I venture to think that school-masters will never successfully solve the difficulty until they boldly recognize the two needs in question, and proceed candidly to give them their proper satisfaction.
The need of information—the legitimate curiosity—of boys (and girls) must be met, (1) partly by classes on physiology, (2) partly by private talks and confidences between elder and younger, based on friendship. With regard to (1) classes of this kind are already, happily, being carried on at a few advanced schools, and with good results.

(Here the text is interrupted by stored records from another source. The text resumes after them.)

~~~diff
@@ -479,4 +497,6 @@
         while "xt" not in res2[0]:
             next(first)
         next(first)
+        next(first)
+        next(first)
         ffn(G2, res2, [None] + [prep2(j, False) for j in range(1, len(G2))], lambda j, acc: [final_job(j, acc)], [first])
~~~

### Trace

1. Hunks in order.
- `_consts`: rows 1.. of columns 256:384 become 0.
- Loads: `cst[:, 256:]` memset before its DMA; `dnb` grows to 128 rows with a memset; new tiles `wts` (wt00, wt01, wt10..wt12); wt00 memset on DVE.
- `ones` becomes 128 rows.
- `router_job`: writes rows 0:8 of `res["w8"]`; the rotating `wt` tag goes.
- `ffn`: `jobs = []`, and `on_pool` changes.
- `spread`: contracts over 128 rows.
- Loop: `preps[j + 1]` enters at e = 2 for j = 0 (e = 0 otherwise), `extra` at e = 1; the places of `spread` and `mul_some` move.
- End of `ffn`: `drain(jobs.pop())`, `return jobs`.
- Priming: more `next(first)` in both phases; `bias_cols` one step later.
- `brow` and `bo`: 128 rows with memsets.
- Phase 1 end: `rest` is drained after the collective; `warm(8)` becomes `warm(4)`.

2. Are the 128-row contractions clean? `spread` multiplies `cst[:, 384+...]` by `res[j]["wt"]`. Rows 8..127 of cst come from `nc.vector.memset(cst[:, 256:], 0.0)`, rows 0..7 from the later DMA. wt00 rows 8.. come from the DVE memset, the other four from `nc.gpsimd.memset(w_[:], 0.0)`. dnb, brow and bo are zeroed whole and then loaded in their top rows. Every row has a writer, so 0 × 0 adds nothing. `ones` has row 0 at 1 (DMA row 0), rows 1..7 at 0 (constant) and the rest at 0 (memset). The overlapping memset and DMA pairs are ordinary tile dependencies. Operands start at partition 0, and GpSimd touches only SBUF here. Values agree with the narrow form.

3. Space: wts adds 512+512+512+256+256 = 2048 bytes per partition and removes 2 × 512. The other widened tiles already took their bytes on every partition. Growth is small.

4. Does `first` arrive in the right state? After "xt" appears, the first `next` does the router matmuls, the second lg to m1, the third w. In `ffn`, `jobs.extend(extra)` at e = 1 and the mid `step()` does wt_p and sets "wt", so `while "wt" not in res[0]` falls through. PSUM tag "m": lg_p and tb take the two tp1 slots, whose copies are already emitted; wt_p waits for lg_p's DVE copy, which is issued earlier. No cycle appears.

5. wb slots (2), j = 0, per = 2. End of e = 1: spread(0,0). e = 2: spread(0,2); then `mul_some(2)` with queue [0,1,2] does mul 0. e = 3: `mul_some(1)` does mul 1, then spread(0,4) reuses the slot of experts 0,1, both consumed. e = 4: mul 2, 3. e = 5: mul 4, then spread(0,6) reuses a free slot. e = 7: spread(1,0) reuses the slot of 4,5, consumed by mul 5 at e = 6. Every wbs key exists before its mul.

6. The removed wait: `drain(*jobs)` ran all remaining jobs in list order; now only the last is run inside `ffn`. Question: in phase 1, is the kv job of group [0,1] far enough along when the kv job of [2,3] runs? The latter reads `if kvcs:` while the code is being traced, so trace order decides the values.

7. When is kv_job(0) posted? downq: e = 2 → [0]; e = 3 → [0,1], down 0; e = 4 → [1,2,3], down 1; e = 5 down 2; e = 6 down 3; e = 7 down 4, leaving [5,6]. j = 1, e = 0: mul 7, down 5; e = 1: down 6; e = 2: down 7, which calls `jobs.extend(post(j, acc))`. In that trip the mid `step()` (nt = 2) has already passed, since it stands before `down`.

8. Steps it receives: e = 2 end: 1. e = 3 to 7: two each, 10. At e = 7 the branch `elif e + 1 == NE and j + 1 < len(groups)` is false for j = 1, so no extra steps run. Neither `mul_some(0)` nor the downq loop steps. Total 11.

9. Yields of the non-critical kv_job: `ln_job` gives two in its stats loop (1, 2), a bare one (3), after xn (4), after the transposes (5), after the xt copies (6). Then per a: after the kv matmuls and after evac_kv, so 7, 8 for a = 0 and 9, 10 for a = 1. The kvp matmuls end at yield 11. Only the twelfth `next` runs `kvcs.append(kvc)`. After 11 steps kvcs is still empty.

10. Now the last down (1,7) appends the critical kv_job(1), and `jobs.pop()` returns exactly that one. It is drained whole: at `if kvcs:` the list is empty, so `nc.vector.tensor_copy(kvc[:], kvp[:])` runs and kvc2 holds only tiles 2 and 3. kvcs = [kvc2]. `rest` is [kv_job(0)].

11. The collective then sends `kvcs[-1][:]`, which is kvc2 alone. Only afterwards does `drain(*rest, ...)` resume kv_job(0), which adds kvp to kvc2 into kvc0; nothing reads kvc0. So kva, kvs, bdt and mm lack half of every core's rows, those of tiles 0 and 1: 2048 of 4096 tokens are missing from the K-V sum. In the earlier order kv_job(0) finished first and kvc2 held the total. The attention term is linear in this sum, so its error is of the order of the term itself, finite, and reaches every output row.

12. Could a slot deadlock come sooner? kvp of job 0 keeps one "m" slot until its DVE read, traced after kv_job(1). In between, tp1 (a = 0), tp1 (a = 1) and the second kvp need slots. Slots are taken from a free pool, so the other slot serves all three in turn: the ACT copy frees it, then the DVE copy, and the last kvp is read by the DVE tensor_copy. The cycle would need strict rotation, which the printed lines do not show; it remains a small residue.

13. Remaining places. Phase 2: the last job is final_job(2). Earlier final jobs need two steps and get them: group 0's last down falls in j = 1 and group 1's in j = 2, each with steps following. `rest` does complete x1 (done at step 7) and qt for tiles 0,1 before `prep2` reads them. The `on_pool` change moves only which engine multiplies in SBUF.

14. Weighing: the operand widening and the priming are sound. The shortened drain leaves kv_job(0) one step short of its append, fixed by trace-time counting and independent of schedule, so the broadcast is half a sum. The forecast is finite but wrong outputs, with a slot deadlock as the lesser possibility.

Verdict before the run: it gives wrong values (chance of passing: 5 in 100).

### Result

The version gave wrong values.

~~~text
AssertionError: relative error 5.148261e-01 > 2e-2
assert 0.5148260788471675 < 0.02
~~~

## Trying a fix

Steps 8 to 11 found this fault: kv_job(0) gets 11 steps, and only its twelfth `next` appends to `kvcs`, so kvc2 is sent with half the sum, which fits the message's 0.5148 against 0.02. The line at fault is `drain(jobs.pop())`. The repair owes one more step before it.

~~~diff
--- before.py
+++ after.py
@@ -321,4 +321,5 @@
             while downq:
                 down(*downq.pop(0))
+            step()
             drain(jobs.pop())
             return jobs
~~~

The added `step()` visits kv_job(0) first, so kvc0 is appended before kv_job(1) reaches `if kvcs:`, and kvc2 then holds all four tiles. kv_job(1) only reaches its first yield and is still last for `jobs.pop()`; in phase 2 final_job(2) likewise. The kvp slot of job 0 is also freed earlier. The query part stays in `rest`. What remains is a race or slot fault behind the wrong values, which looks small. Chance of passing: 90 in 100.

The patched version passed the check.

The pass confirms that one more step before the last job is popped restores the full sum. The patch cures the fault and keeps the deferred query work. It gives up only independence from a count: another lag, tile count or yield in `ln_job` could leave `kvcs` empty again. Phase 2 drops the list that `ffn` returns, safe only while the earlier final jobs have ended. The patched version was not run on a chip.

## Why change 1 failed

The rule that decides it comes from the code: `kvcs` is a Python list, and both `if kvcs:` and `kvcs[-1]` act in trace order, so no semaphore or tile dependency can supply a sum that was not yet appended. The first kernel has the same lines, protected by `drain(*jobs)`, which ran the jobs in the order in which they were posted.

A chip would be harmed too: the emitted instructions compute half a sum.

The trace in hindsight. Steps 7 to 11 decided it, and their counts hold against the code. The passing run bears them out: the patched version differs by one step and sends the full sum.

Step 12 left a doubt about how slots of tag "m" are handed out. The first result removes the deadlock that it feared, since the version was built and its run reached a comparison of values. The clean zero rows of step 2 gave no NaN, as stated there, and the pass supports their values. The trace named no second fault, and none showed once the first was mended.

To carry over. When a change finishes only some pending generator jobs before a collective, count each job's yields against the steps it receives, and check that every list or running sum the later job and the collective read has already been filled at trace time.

And though such classes can only go rather generally into the facts of motherhood and generation they cannot fail, if well managed, to impress the young minds, and give them a far grander and more reverent conception of the matter than they usually gain.
But (2) although some rudimentary teaching on sex and lessons in physiology may be given in classes, it is obvious that further instruction and indeed any real help in the conduct of life and morals can only come through very close and tender confidences between the elder and the younger, such as exist where there is a strong friendship to begin with. It is obvious that effective help can only come in this way, and that this is the only way in which it is desirable that it should come. The elder friend in this case would, one might say, naturally be, and in many instances may be, the parent, mother or father—who ought certainly to be able to impress on the clinging child the sacredness of the relation. And it is much to be hoped that parents will see their way to take this part more freely in the future. But for some unexplained reason there is certainly often a gulf of reserve between the (British) parent and child; and the boy who is much at school comes more under the influence of his elder companions than his parents. If, therefore, boys and youths cannot be trusted and encouraged to form decent and loving friendships with each other, and with their elders or juniors—in which many delicate questions could be discussed and the tradition of sensible and manly conduct with regard to sex handed down—we are indeed in a bad plight and involved in a vicious circle from which escape seems difficult.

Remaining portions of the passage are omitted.